Those who go on to develop borderline personality disorder (BPD) almost invariably grew up as children in highly dysfunctional families in which the parent/s was/were emotionally unstable.
I have written about BPD extensively in other articles on this site (to access them, simply type ‘BPD’ into the site’s search box) so I will only briefly recap upon some of the main symptoms from which the individual with BPD suffers :
– inability to control powerful emotions
– extremely chaotic interpersonal relationships
– extremely poor impulse control
– very poor sense of own identity (also sometimes referred to as ‘identity confusion’)
– sees others in terms of being either ‘all good’ or ‘all bad’ with no middle ground (this is also sometimes referred to as ‘black and white’ thinking or ‘dichotomous thinking)
– hypersensitivity, especiallly a tendency to interpret neutral, innocuous comments of others as personal slights
Overwhelmingly, the most important risk factors leading the child to go on to develop BPD are child abuse and child neglect. Indeed, these two risk factors easily outweigh the influence of biological and social factors.
The child who goes on to develop BPD as an adult is very likely to have grown up in a household in which he received ‘double messages’ from his/her parent/s – in other words, the child’s parent/s are very likely to have both felt and expressed EXTREME AMBIVALENCE towards the child. I describe how this ambivalence towards the child generally manifests itself below :
THE FORM PARENTAL AMBIVALENCE TOWARDS THE CHILD TAKES :
It is theorized that the parent holds, simultaneously, 2 attitudes towards being a parent which are contradictory and in direct opposition to each other. It is thought the 2 conflicting attitudes are :
ATTITUDE 1 : the parent/s believe their role as a parent is of great importance and central to their lives
ATTITUDE 2 (in direct opposition to the above but simultaneously held) the parent/s deeply resent having to fulfill a parental role and regard the child as an IRRITATING OBSTACLE PREVENTING THEM FROM PURSUING THINGS THAT WOULD LEAD TO THEIR PERSONAL FULFILLMENT.

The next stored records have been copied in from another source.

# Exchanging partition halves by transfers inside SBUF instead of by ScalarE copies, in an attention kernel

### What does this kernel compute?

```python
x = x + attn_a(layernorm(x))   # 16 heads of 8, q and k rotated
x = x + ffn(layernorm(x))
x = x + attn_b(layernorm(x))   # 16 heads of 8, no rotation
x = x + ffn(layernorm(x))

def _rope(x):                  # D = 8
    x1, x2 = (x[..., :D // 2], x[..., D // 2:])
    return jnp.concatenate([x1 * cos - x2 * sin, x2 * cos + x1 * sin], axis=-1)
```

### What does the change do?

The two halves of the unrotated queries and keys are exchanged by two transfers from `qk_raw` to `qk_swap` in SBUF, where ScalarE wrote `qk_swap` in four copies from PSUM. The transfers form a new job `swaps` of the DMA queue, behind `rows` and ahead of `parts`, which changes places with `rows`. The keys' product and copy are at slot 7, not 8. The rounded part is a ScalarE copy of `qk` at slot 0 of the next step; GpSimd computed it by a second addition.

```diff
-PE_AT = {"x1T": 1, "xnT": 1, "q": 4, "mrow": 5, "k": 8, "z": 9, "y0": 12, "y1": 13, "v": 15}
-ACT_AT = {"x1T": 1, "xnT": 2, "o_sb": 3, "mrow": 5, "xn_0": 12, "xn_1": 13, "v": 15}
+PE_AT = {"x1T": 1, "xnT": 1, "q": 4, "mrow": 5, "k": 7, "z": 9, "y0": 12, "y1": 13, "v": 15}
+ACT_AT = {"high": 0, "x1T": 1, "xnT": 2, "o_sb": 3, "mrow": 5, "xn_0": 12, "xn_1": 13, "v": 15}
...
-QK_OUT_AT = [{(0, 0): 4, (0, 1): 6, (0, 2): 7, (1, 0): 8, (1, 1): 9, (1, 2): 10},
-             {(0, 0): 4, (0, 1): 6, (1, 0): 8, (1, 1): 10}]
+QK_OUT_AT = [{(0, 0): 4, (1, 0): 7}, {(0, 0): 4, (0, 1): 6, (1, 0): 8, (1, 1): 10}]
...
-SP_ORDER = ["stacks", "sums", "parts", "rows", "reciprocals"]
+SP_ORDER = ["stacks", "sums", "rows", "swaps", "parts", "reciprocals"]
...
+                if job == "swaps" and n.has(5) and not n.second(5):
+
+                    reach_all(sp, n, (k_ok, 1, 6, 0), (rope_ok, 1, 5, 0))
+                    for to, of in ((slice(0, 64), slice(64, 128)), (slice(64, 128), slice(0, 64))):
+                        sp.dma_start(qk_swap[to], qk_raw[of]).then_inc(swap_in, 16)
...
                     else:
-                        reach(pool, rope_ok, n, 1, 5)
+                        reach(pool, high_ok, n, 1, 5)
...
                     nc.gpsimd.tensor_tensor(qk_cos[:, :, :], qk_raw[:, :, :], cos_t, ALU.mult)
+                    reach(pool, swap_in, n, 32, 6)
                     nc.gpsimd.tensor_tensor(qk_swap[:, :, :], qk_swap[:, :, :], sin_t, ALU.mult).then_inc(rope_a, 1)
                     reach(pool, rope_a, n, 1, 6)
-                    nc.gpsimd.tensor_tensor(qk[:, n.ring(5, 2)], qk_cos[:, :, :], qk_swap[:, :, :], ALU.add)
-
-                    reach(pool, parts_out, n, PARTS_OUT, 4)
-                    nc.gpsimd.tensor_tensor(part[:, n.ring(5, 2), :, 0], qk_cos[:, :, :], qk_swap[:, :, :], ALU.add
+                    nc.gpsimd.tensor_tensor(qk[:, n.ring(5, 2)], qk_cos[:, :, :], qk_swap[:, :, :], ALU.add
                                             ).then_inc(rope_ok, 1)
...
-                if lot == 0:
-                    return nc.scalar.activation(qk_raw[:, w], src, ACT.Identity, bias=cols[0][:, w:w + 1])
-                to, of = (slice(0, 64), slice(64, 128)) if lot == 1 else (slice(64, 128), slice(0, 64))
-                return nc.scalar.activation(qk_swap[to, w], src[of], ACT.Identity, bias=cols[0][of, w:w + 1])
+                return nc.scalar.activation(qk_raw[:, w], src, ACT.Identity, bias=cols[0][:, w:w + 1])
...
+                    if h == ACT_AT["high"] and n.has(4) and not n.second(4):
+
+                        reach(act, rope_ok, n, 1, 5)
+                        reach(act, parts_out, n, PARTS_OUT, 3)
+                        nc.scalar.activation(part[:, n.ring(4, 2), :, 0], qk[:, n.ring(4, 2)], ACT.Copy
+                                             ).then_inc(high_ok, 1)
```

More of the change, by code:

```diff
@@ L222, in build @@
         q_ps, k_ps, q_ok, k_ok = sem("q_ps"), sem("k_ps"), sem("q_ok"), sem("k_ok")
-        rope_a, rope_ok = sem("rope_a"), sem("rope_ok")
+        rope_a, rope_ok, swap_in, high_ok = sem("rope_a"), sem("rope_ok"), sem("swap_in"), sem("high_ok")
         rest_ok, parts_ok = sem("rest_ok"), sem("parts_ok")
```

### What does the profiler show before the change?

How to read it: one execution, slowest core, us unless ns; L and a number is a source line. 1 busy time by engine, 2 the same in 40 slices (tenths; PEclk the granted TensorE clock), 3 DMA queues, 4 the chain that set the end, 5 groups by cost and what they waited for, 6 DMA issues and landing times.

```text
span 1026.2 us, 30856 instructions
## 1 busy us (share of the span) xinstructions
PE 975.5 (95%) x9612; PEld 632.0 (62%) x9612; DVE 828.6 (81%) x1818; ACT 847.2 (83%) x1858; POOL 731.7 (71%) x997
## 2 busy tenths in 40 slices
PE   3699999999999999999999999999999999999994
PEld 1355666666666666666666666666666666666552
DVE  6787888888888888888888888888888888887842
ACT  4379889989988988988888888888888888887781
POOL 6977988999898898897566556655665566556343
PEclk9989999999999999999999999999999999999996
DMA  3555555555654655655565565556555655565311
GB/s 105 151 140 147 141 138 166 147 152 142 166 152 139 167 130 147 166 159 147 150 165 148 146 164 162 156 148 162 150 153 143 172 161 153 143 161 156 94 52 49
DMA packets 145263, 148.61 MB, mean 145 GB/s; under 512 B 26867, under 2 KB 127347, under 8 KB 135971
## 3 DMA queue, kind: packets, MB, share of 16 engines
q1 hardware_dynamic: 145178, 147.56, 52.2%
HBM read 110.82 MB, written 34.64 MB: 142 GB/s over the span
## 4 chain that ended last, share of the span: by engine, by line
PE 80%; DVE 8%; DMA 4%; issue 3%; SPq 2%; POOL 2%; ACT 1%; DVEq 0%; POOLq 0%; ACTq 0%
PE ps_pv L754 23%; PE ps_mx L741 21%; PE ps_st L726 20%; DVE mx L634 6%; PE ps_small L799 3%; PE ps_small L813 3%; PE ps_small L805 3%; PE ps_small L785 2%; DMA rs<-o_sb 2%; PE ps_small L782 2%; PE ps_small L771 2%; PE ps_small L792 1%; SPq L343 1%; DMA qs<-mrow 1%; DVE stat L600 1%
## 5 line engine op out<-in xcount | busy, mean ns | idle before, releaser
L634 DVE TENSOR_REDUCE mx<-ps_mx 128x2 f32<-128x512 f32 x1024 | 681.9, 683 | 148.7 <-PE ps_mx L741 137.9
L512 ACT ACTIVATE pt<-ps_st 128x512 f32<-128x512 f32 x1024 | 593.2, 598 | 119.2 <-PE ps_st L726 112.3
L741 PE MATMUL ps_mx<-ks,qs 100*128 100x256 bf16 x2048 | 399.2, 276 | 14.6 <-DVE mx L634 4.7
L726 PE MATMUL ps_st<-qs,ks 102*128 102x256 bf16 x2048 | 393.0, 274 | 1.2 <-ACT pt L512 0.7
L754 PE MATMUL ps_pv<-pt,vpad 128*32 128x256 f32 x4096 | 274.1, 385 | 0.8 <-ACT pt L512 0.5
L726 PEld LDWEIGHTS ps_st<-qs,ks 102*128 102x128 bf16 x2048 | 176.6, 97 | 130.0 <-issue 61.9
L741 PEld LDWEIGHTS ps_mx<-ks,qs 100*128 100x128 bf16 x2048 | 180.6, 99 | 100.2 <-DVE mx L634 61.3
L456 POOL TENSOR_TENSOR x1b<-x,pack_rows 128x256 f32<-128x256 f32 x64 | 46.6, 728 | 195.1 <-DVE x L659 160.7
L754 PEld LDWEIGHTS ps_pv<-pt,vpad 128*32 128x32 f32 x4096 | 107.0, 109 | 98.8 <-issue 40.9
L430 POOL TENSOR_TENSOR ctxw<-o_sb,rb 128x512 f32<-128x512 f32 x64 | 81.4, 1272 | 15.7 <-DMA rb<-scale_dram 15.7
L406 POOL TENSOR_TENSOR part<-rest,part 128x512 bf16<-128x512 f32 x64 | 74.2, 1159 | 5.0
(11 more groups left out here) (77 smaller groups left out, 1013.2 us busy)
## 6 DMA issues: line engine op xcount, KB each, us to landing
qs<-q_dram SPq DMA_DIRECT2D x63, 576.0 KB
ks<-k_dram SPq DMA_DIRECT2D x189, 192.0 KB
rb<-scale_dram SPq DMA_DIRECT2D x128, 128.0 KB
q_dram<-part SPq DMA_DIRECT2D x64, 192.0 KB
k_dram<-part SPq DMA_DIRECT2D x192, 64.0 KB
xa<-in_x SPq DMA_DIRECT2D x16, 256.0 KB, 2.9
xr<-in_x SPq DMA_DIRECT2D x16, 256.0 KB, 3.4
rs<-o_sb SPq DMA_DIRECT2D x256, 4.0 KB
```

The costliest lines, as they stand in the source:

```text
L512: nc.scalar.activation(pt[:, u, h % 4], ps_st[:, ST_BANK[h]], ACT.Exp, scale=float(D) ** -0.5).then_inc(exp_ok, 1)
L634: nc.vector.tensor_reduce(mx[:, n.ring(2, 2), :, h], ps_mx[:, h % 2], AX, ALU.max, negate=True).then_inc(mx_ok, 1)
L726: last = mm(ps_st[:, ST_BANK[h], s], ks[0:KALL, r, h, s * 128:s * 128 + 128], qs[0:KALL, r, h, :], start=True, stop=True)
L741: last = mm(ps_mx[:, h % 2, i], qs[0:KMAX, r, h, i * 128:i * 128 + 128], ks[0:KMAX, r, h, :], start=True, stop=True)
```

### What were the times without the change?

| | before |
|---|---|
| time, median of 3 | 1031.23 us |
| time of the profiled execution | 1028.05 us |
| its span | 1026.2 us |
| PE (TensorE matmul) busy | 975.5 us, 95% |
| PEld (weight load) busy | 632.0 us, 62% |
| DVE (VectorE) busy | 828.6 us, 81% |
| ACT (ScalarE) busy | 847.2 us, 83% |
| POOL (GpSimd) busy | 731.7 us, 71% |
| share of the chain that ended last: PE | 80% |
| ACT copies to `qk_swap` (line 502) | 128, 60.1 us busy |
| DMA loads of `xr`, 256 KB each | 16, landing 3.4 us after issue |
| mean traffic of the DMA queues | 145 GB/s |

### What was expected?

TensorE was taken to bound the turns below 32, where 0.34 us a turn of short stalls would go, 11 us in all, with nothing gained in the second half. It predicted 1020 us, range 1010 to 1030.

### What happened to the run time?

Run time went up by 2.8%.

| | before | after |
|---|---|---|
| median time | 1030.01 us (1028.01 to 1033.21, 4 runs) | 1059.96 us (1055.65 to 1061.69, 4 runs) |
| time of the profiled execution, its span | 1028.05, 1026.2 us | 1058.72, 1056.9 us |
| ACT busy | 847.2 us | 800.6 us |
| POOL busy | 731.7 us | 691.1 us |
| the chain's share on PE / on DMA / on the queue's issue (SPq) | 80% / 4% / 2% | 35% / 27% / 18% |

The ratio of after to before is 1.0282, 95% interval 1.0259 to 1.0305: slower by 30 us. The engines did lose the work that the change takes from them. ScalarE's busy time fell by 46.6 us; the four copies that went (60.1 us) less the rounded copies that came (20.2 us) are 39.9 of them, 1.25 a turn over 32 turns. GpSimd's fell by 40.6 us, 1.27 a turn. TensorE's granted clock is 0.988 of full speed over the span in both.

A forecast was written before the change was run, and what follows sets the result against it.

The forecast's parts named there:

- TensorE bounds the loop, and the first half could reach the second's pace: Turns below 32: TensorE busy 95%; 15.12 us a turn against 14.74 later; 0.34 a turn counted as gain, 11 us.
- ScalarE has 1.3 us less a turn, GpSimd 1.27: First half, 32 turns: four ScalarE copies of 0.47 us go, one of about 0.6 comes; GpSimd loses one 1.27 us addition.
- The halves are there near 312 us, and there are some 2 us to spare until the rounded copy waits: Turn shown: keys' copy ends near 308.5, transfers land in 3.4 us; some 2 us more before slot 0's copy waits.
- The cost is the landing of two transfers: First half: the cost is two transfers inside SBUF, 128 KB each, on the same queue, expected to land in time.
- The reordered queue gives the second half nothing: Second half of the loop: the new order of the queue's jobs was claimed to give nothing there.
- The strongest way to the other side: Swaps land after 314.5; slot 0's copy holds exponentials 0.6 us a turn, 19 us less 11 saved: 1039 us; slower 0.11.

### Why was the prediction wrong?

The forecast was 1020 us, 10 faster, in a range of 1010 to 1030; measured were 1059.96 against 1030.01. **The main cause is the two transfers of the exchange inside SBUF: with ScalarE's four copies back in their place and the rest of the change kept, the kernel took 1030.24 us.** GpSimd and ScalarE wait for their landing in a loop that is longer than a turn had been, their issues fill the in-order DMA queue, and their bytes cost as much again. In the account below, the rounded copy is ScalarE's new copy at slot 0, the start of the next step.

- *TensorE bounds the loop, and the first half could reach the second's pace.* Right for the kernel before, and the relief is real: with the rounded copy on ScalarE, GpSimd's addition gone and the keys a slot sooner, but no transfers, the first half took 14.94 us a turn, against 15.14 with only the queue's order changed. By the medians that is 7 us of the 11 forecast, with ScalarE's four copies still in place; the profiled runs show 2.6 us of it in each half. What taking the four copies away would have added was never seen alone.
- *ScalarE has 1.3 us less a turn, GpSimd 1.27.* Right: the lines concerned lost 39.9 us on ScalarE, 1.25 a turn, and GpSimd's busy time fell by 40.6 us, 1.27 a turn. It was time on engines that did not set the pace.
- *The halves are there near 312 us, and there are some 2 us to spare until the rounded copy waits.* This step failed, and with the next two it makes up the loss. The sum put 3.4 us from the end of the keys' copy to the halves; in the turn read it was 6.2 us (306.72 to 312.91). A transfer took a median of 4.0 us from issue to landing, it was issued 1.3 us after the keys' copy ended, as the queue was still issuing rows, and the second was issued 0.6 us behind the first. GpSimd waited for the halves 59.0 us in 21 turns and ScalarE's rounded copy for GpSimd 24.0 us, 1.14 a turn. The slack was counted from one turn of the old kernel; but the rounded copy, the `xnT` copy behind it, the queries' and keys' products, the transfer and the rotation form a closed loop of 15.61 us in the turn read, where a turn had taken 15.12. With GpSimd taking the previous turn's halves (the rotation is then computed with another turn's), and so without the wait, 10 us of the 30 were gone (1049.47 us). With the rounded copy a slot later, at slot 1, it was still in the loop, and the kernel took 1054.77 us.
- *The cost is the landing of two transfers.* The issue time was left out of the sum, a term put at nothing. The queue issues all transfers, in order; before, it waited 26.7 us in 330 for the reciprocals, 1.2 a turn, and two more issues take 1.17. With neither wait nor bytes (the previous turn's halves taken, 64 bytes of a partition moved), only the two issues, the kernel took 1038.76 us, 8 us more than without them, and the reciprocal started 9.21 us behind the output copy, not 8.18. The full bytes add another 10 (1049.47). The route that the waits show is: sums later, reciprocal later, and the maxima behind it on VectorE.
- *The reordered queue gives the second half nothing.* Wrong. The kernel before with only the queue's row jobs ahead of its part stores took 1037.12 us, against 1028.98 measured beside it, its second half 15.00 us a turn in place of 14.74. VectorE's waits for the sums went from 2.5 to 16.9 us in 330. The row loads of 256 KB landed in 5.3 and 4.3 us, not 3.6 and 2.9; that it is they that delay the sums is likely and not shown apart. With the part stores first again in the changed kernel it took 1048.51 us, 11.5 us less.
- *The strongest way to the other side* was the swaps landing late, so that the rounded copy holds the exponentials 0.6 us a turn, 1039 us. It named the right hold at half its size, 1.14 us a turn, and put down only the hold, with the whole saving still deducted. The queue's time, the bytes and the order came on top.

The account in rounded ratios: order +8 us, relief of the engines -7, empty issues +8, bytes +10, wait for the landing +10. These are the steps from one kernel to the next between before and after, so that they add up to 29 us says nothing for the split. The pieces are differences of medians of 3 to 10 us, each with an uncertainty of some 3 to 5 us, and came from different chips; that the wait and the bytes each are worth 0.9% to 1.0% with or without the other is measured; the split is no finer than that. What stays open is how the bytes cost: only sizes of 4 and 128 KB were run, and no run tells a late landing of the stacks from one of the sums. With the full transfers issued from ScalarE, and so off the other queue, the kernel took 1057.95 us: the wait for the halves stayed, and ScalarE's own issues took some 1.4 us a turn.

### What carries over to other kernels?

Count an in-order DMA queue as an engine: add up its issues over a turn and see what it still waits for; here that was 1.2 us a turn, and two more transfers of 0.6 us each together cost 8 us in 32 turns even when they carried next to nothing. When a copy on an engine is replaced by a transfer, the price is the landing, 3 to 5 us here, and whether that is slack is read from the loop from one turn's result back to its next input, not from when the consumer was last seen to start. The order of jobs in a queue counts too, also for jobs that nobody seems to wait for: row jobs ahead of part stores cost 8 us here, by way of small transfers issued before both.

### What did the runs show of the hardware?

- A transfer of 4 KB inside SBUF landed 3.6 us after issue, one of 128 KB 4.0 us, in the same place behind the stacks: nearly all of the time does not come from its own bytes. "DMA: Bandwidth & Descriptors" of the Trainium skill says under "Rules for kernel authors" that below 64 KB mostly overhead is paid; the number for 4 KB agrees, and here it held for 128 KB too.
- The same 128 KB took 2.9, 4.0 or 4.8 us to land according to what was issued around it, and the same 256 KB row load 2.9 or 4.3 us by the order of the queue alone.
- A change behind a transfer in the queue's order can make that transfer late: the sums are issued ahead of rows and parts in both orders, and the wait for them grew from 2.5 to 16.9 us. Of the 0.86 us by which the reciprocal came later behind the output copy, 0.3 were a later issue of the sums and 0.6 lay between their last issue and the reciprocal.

Not infrequently, such ambivalent feelings will focus upon just one child, leaving his/her siblings relatively emotionally undamaged.
HOW DOES THE CHILD RESPOND TO SUCH AMBIVALENCE?
Unconsciously, the child has a deep need to keep the ambivalent parent/s as emotionally stable as possible (in Darwinian terms, this is clearly in the interests of his/her survival). The dilemma is, therefore, as follows :
On the one hand, s/he needs to remain of great importance to the ambivalent parent/s (in order to support attitude 1 (above)). On the other hand, however, s/he needs to allow them to justify, in their own minds, their hostility, anger and resentment towards him/her (in order to support attitude 2 (above)).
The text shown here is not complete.